This is the fifth of a series of reviews of movies showing at the New Haven Documentary Film Festival, or NHDocs, which runs through June 9 at the Whitney Humanities Center at Yale, the main branch of the New Haven Free Public Library, Cafe Nine, and the State House. Click here for a full schedule of screenings.
Writer and director Joe LaDore sets out to fulfill his lifelong desire to make his own television pilot in his endearing film Cover Band: The Making of an Independent Pilot, which documents the inception and creation of one episode of a show about friends who form — you guessed it — a cover band. The show is loosely based on LaDore’s life: He actually played in such a band, Mean Carlene, for ten years.

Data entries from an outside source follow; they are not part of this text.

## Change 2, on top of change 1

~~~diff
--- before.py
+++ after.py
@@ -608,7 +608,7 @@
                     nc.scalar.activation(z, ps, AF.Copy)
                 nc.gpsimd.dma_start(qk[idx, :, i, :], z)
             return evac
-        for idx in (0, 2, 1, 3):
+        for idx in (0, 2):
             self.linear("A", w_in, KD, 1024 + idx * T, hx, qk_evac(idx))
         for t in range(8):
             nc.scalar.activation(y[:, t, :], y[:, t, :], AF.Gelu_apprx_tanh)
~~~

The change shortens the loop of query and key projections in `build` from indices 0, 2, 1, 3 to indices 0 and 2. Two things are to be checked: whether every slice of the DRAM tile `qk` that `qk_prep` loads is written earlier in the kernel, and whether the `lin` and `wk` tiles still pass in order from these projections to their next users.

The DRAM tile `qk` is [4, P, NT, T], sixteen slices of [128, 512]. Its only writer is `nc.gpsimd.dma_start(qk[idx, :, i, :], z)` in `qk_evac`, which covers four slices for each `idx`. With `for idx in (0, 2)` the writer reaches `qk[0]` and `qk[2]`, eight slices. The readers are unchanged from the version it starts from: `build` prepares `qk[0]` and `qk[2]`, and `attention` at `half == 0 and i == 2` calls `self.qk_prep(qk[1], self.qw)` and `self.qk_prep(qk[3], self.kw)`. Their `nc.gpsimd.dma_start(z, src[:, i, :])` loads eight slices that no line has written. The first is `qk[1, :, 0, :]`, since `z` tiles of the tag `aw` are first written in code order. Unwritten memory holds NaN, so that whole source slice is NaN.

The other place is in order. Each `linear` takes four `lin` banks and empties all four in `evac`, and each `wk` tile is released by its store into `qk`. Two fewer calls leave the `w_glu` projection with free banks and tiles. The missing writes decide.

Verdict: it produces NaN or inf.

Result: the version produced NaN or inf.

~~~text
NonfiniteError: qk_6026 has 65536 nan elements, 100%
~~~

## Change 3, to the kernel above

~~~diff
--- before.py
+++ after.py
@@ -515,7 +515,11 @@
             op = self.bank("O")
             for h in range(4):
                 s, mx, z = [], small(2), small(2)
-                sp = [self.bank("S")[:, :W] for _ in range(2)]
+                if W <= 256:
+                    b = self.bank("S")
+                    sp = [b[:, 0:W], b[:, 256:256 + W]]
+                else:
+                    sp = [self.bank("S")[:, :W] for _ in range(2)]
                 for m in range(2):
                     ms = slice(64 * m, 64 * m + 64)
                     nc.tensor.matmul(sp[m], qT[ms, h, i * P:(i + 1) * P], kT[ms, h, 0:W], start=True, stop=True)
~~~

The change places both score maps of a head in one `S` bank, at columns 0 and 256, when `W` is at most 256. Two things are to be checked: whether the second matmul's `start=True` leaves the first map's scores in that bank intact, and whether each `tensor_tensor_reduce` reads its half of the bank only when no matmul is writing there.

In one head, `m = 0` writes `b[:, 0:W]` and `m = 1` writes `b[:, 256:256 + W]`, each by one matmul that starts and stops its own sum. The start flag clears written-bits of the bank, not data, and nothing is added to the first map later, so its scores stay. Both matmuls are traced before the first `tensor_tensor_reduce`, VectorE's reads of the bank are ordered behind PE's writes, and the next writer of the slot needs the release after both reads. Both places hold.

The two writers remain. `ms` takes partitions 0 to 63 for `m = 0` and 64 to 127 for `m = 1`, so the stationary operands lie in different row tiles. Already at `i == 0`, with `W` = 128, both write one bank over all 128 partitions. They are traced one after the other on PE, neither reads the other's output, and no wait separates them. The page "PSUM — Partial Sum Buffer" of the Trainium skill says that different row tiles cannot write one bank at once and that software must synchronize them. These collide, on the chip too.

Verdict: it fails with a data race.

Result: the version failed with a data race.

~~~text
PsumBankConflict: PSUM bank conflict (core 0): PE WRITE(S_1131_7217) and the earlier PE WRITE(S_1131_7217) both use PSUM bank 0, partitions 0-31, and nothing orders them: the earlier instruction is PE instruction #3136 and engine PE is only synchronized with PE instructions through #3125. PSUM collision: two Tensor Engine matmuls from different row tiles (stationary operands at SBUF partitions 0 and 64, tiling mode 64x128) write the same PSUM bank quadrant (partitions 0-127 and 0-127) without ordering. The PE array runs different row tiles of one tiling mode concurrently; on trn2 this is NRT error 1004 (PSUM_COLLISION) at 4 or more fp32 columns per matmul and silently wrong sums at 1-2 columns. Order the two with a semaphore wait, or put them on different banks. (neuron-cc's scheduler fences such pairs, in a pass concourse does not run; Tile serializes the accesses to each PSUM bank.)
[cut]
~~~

From recruiting friends and family to help make and be in the film to the extended late-night hours of post-production, LaDore captures all the fun amid the frustrations that he, the crew, and the cast had while making LaDore’s dream come true.
The film also includes the pilot in its entirety, and it definitively pays homage to the sitcoms that LaDore, a self-proclaimed “child of the ‘80s,” grew up watching and loving. Sprinkled with cutaways, voiceovers, and nods to classic sitcoms, the laugh track-laced story of friends who work in an office by day and put together a cover band to play in at night — and the characters and situations they encounter in doing so — generates laughs.
It also renews the sense of camaraderie and playfulness witnessed while watching the making of it. Who knows? It may even inspire another would-be filmmaker to do something similar if it means having this much of a good time.
Cover Band screens June 4 at 9 p.m. in the auditorium of the Whitney Humanities Center, 53 Wall St.